Shukria has been approached to be a candidate. Later, when we are sitting in Maria's Beauty Parlour, she says she's not sure if she'll agree to do it. "I don't want anything to do with politics. I want to do social politics. I'm still deciding what the best way is, to show women that they can be powerful." We've gatecrashed Maria's Beauty Parlour - actually run by a Fasila Samadi - hoping to find a blushing bride. And it worked: In the chair is 18-year old Basira, who will be officially engaged to her cousin today. In Afghanistan there are four ceremonies - acceptance, engagement, religious and the wedding proper - and each one requires a special dress and hours sitting in Fasila's chair. The result is stunning, in a way: Basira's face is caked in exuberant colour; her hair stiff with glitter and hairspray. Even if she was blushing, we wouldn't be able to see it. "She's been here since 8am," says her sister, who's acting as bridesmaid and interpreter - Basira doesn't speak once, either because she's trembling with nerves, or she doesn't want to crack her makeup. She's not allowed to smile, anyway - despite the Western style pink crinoline dress she's wearing (hired from a wedding boutique down the street for $30) - she's still a good Islamic bride, and is supposed to look glum because she's leaving her parents. Or perhaps it's because of three hours of waxing, eyebrow-plucking, make-up: A glance at the pile of garish Iranian-made cosmetics, wooden hair-rollers and tubs of glitter that wouldn't go amiss in a circus, and you realise why she looks glazed, in more ways than one. Still, if you'd been hiding under a burqa after six years, you'd probably go mad with the make-up, too.

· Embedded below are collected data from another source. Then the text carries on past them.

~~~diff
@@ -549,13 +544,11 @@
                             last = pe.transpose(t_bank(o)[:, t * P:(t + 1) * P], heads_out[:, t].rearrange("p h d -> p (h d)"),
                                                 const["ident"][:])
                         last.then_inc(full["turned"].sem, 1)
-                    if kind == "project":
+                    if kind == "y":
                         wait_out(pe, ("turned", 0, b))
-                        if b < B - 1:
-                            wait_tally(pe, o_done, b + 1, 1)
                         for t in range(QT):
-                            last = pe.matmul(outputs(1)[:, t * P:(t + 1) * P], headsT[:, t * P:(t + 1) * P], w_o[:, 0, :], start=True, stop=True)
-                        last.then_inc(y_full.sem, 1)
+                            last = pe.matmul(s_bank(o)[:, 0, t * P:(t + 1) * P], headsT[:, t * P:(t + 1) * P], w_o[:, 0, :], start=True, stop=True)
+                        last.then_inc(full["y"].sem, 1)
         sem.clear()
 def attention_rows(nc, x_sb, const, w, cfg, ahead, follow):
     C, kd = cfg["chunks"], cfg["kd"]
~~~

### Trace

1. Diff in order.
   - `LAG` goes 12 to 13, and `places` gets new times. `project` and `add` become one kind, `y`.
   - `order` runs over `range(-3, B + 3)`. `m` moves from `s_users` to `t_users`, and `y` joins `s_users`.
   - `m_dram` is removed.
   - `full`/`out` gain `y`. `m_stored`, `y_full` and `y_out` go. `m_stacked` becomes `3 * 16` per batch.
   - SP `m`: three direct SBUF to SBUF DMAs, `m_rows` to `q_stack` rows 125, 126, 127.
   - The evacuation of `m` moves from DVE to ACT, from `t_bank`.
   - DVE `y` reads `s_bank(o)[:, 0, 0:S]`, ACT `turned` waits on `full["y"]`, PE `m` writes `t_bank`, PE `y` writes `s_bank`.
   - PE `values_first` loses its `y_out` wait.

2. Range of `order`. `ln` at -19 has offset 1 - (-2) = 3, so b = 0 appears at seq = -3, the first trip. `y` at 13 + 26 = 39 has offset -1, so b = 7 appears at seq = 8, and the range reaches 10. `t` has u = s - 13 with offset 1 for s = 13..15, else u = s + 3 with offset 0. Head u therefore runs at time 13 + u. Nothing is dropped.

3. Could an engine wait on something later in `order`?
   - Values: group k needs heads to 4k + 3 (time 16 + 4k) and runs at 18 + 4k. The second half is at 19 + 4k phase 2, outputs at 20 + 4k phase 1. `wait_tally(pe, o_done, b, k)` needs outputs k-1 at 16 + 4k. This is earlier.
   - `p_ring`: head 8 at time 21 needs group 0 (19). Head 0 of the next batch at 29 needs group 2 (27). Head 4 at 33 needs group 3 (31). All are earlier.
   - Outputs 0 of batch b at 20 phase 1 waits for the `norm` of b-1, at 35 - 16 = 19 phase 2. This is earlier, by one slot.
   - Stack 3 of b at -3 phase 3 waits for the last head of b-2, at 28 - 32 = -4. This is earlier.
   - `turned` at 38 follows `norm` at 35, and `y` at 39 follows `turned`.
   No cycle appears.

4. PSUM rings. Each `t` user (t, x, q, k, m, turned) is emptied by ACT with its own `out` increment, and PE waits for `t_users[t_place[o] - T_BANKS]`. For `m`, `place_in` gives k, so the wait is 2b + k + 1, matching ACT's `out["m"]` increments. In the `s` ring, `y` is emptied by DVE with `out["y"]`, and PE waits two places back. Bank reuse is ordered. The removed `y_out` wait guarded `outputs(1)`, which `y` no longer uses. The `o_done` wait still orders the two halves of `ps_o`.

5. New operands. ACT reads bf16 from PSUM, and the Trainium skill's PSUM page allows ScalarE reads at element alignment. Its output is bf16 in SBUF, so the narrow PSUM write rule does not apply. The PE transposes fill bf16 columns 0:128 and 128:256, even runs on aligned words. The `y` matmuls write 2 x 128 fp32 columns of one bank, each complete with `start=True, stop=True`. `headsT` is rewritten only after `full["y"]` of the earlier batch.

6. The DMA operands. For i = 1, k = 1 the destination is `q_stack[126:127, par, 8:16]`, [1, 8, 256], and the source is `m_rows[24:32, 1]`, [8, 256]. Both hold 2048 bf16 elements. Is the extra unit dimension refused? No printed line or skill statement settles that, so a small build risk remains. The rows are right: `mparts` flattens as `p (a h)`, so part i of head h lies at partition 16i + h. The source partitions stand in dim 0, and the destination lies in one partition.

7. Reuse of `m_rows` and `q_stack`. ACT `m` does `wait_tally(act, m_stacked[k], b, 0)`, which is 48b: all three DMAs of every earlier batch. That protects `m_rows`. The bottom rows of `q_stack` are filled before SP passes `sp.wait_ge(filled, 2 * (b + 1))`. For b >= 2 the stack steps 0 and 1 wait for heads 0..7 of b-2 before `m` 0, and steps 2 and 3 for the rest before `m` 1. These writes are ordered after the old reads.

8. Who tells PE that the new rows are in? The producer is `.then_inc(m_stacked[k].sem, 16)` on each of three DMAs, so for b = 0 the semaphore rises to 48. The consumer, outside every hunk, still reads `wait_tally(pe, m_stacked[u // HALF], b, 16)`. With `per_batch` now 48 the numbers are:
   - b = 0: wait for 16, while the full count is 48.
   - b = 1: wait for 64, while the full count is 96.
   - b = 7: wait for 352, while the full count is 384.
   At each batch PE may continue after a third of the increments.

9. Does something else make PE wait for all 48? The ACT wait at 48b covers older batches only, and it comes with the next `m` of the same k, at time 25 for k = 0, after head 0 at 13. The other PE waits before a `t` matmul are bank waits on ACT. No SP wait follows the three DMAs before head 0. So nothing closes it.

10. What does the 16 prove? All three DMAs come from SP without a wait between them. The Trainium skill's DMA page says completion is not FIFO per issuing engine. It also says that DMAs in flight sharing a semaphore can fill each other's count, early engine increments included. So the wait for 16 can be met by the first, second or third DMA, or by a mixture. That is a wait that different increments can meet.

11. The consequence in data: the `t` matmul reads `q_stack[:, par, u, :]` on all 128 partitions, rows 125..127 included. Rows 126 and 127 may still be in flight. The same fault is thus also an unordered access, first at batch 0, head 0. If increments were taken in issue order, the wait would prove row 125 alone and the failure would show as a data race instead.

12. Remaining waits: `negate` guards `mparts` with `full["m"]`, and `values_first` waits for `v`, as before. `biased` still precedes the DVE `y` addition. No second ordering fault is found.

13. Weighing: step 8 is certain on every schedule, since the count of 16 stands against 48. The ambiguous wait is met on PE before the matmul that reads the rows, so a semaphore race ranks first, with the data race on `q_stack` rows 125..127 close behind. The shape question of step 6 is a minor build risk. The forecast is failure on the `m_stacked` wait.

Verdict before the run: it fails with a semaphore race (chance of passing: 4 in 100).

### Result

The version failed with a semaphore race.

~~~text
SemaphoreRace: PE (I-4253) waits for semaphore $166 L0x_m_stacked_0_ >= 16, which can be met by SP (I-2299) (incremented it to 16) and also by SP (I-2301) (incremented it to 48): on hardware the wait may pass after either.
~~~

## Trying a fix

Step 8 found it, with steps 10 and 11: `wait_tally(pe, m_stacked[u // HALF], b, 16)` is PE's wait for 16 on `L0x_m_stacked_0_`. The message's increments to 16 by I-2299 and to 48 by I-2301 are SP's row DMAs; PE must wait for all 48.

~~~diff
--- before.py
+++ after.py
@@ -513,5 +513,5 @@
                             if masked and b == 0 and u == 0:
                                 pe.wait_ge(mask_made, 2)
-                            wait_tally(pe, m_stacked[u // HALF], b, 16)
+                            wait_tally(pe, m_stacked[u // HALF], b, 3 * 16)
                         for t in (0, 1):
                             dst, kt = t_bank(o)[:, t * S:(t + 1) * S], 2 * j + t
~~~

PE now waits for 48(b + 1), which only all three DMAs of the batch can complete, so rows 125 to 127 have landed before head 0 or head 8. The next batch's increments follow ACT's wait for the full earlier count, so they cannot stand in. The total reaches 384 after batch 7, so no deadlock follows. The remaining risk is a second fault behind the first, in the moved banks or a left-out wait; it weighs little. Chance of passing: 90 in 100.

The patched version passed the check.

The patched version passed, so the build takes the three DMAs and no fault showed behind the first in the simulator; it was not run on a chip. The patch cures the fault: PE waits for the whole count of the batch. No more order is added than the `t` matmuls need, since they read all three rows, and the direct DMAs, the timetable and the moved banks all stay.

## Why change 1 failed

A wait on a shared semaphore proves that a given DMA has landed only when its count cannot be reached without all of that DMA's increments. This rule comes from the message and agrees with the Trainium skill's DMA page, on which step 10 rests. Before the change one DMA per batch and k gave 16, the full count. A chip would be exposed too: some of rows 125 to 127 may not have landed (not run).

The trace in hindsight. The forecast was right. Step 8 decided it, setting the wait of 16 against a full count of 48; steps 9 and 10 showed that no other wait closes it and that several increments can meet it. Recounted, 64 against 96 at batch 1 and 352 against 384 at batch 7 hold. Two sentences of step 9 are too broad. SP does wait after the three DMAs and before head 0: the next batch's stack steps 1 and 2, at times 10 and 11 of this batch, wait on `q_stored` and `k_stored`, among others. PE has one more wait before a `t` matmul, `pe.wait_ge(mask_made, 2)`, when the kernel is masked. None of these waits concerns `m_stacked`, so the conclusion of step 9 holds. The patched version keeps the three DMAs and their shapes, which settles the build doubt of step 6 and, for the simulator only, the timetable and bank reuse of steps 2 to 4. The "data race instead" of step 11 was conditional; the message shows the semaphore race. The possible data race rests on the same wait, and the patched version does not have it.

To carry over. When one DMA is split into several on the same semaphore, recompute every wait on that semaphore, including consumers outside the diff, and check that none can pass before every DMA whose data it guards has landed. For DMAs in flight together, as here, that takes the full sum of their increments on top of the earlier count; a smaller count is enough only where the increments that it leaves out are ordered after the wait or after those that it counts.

"Women spent a lot of time making up their faces, even under the burqa," says Fasila. "There was nothing else to do." Maria's Beauty Parlour, which re-opened after the Taliban left, now brings her $70 a day. She also works part-time at the Ministry of Women's Affairs, "to do my people some good." "Look at her," says Shukria. "She runs a beauty parlour, she works in the ministry, she looks after her disabled daughter. And she is just one woman."
There must be lots of women like Fasila in Kabul. Strong women breathing a little more easily, even if they're choosing to greet peace cautiously, through a material mesh. And Shukria is a pretty good champion for them. We visit a wedding dress shop nearby, where Afghan women rent their bridal gowns and engagement dresses for $30 a shot. There are no women working here, admits the owner, though he can't explain why. "Women always work better than men!" exclaims Shukria, before she sweeps out of the shop. "All over the world!"

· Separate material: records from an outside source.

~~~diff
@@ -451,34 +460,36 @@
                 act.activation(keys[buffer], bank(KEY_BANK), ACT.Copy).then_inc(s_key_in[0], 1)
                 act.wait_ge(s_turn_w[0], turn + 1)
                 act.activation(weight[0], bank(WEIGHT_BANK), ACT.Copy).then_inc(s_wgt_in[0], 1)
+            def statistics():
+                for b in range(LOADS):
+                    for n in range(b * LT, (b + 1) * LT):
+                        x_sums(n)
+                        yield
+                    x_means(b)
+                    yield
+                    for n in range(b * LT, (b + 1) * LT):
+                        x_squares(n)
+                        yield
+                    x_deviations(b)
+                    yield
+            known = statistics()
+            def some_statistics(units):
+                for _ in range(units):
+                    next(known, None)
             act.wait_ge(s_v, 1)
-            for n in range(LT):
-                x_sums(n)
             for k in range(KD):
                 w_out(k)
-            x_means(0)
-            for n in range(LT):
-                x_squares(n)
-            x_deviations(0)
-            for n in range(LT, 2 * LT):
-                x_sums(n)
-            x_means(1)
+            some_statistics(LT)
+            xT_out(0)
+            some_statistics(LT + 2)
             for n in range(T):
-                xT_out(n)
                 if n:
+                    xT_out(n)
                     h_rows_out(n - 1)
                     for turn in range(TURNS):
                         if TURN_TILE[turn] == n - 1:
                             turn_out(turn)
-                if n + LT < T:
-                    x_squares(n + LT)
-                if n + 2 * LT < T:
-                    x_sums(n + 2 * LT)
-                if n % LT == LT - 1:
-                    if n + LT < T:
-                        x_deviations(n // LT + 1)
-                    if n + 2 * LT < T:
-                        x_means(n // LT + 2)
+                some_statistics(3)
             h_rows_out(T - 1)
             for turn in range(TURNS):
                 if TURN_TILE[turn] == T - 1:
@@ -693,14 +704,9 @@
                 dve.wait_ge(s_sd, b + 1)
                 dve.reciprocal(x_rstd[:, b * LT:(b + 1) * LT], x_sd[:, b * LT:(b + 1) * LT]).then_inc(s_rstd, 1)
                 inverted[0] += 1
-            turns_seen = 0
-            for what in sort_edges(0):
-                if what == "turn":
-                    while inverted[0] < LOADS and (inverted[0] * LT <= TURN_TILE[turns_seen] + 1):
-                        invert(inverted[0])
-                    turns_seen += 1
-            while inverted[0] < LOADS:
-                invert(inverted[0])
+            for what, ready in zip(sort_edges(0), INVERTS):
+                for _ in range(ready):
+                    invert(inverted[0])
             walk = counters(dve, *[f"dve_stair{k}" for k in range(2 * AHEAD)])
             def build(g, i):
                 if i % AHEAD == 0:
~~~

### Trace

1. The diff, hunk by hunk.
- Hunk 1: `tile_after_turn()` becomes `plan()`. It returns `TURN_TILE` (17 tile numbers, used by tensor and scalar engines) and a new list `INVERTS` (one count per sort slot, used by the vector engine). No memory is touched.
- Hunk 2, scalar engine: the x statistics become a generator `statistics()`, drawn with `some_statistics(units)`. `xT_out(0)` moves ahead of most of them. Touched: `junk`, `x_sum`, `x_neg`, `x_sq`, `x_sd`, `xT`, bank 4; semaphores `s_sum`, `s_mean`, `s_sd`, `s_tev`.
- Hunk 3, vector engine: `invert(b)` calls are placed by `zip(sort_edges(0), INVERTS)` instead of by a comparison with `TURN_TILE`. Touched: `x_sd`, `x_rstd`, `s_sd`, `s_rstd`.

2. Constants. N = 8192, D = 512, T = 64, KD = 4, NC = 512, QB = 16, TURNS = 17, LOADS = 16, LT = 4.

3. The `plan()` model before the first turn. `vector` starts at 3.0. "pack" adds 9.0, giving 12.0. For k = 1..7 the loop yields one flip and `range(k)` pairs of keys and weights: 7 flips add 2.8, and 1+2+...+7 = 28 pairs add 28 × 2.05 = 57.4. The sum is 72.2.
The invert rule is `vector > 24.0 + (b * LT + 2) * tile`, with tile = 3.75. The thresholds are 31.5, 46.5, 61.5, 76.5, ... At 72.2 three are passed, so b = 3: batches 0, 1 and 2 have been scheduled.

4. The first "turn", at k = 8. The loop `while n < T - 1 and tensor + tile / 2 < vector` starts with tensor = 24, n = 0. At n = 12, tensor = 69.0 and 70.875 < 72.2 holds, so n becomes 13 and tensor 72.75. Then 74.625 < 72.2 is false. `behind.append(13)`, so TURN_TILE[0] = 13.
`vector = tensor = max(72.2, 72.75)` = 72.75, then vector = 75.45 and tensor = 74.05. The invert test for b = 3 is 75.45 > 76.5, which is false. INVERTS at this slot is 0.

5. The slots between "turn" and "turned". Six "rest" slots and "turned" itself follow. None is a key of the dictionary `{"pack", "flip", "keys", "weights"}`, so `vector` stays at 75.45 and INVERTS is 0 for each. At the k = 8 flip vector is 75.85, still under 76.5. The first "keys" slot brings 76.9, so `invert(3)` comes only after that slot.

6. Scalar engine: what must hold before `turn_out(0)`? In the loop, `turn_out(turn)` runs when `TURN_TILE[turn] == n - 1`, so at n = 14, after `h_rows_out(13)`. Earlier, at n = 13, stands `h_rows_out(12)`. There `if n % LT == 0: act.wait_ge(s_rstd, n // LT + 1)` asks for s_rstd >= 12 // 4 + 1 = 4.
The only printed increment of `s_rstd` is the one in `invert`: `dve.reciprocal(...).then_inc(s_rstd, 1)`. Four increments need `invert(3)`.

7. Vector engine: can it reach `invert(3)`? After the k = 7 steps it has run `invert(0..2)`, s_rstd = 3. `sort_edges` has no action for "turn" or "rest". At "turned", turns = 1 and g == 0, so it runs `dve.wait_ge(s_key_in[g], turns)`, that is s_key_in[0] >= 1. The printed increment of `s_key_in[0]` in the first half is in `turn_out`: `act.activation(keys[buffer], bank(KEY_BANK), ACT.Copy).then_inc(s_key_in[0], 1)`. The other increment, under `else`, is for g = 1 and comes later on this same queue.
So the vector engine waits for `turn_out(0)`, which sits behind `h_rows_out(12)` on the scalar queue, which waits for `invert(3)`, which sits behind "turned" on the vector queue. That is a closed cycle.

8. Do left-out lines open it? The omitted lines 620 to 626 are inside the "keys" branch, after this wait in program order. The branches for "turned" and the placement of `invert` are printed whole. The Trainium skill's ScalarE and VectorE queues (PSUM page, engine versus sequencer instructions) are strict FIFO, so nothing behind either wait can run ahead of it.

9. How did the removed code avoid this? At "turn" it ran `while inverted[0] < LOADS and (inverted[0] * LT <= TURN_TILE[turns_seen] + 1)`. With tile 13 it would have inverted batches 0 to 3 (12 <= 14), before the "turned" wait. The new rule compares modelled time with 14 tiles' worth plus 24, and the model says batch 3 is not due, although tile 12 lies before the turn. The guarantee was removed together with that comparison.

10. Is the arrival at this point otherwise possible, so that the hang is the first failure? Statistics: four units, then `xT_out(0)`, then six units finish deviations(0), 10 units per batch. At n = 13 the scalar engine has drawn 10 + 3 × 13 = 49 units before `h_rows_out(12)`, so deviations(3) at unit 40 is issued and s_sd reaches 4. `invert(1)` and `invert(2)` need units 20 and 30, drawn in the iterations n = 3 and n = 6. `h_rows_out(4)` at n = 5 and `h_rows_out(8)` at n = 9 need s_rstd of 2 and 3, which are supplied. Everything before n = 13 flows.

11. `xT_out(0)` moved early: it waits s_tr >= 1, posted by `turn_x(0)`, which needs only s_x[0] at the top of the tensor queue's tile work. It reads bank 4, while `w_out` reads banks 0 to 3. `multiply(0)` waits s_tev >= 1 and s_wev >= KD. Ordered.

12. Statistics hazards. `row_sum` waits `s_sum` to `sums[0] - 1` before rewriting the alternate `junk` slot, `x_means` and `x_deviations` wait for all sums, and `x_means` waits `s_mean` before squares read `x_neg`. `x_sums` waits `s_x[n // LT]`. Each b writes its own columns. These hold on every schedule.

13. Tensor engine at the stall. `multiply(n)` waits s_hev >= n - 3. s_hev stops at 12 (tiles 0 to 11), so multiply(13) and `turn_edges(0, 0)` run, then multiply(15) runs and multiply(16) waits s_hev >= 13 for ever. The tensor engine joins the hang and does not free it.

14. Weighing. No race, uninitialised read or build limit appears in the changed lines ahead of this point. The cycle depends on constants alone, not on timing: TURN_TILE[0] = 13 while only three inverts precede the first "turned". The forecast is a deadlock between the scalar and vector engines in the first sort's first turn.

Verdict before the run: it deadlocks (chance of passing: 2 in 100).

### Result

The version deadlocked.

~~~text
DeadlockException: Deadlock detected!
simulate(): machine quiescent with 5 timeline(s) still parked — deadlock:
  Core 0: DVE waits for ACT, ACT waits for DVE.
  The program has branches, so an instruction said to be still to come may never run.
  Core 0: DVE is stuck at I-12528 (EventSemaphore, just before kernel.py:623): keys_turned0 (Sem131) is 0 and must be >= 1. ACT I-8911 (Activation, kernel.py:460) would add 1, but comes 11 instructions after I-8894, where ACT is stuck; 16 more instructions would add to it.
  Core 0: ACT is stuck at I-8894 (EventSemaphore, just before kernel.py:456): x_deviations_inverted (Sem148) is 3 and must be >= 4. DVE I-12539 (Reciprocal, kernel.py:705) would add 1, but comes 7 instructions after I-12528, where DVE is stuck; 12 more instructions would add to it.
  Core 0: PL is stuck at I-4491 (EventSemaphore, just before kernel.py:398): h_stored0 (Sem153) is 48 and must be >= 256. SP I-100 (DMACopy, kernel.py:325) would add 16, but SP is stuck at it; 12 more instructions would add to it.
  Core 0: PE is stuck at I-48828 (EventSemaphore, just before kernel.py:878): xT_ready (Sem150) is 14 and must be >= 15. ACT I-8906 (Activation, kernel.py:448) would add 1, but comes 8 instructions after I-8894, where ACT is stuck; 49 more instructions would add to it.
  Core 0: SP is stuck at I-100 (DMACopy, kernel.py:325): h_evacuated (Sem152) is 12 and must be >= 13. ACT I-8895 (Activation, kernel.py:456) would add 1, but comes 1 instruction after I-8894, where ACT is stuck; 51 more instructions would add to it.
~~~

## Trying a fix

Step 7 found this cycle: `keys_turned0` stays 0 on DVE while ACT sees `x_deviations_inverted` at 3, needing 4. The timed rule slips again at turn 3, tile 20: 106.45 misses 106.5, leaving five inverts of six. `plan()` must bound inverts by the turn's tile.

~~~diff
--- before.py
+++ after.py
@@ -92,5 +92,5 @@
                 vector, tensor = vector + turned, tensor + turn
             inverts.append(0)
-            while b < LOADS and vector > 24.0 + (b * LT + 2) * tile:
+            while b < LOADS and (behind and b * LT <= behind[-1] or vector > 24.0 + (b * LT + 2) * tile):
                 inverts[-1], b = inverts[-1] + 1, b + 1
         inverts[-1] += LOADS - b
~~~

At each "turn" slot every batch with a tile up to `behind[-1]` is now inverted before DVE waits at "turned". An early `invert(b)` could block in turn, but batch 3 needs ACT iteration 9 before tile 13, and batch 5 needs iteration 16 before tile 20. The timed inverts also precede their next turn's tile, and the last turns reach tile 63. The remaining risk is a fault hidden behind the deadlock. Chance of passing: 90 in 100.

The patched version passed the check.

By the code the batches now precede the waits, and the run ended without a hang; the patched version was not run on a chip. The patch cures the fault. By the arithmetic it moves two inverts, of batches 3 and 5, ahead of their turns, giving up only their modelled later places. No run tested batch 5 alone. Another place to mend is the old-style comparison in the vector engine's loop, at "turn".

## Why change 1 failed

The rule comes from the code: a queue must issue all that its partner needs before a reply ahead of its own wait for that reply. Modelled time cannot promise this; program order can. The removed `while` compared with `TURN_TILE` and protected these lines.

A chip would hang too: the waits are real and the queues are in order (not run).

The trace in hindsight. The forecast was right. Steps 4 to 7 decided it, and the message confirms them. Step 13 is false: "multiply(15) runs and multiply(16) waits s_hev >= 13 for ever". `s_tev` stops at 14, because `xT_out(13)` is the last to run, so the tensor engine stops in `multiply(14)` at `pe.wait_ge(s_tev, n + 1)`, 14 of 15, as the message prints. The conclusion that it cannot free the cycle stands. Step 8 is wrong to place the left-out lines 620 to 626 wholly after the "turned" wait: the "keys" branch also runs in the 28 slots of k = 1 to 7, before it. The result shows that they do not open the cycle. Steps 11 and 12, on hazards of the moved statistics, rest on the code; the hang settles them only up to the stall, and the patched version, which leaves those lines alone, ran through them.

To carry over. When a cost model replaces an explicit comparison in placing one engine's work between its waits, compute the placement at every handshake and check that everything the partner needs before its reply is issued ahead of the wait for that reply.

Recently, there have been reports of ethnic Tajik fighters cleansing Pashtuns from their homes in northern Afghanistan. Despite the bombs and the millions of dollars in aid, the international community is a thin patch on a very deeply cracked country. For Basira, with her wedding jitters, and her unemployed husband, for Shukria and her readers, for Aqila and her headscarf, I hope the patch holds.